Evaluation of a new series of BET bromodomain inhibitors

Purpose and goal

This collaboration project aims to generate tool compounds selective to inhibit BD1 and BD2 in BET proteins that will be developed into clinical candidates. At this stage of the project the objective was to characterize a novel range of BETi using cell based assays to determine how they perform biologically as BETi. This was done while working both in the University research laboratory, and at RGD. Until Vinnova funding, the only characterisation of these compounds performed was done using in vitro binding analysis.

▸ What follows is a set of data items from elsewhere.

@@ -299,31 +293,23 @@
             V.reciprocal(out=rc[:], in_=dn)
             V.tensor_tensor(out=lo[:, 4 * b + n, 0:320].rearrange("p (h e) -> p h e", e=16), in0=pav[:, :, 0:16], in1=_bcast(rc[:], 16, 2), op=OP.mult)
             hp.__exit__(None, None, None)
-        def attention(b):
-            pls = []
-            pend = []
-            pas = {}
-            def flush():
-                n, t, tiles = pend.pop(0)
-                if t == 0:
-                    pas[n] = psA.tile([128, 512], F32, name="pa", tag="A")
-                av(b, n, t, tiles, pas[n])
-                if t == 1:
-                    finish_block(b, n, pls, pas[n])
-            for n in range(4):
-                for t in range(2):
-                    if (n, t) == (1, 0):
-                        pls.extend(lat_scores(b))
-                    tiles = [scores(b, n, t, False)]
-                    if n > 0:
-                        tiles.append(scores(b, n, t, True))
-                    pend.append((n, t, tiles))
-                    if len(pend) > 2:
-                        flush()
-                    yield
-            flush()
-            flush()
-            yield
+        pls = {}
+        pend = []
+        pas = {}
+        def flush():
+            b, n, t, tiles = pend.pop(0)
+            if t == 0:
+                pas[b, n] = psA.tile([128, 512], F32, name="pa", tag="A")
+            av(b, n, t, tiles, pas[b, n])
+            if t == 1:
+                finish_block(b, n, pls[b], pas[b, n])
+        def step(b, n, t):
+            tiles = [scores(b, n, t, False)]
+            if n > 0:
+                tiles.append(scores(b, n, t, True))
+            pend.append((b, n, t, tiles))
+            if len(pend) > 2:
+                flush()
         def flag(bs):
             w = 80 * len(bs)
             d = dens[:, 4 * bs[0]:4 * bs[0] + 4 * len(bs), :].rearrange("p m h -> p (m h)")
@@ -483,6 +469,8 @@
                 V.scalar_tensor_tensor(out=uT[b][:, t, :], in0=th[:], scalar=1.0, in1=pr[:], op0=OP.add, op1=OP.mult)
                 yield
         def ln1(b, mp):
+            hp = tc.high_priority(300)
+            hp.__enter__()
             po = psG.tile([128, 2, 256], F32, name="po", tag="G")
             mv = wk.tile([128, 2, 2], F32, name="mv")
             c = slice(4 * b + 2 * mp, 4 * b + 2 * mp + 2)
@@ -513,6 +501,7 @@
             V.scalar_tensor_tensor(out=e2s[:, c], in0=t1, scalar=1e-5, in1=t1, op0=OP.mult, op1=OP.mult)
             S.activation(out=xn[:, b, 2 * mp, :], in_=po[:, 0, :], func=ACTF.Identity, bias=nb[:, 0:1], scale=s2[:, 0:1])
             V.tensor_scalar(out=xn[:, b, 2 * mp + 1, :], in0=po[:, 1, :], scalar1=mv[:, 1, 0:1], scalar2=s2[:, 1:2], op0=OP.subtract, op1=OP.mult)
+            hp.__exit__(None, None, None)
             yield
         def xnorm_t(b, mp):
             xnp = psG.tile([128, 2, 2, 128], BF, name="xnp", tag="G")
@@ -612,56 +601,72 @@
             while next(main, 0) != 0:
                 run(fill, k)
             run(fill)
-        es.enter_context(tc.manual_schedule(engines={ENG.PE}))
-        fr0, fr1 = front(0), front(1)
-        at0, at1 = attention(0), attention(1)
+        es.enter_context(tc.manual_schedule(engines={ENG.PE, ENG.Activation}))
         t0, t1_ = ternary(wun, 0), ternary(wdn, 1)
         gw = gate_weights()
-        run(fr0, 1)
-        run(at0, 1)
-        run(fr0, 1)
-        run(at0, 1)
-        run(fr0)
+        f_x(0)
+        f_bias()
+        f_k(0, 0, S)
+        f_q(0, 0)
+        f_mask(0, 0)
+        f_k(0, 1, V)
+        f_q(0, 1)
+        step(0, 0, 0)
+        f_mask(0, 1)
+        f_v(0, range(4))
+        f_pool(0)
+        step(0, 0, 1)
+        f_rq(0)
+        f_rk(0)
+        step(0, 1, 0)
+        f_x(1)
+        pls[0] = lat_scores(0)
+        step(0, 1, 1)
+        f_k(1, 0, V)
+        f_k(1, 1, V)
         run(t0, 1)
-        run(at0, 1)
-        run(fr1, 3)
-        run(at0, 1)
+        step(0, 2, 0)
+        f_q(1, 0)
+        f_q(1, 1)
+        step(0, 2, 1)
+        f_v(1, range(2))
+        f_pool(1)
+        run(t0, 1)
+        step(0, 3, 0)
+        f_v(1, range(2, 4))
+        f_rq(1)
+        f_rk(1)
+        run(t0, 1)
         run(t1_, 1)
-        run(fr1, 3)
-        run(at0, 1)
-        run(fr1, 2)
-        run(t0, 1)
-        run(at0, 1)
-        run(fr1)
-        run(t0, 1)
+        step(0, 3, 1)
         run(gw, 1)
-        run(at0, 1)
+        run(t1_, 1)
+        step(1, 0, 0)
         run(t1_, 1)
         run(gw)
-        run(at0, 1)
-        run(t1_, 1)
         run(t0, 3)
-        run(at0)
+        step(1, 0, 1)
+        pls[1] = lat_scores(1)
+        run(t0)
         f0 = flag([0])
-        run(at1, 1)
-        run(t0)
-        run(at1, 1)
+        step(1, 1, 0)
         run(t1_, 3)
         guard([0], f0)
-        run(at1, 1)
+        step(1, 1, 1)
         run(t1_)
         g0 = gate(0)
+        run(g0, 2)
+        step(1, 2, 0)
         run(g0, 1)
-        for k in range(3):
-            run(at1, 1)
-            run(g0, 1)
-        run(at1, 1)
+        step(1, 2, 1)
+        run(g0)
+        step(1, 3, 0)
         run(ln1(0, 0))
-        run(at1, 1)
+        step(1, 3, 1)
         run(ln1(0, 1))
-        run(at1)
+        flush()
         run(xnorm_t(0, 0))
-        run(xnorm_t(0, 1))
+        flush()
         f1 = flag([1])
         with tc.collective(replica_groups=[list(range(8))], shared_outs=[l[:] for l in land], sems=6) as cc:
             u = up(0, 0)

Expected results and effects

Using cell based assays I was able to demonstrate which of the current selection of tool compounds exert BETi effects in our cell system. The findings show us which compounds cause characteristic of BETi changes in the transcriptome, and whether or not they can cause cell arrest or death. Furthermore, we now have data that can show us how each compound may affect chromatin binding of individual BRD proteins. Using data generated in this project it is now possible to generate the next phase of BETi.

Planned approach and implementation

Characterisation of compounds was carried out in transgenic Myc-driven B lymphoma cell lines derived from mice. Cell viability and effects on cell cycle were studied using Cell Titer Glow and FACS analysis. Confirmation that cell cycle phenotypes were due to BET inhibition was done by qRT-PCR on a previously published gene set. Finally, a selection of candidates were tested for their ability to inhibit individual BRD proteins binding to chromatin.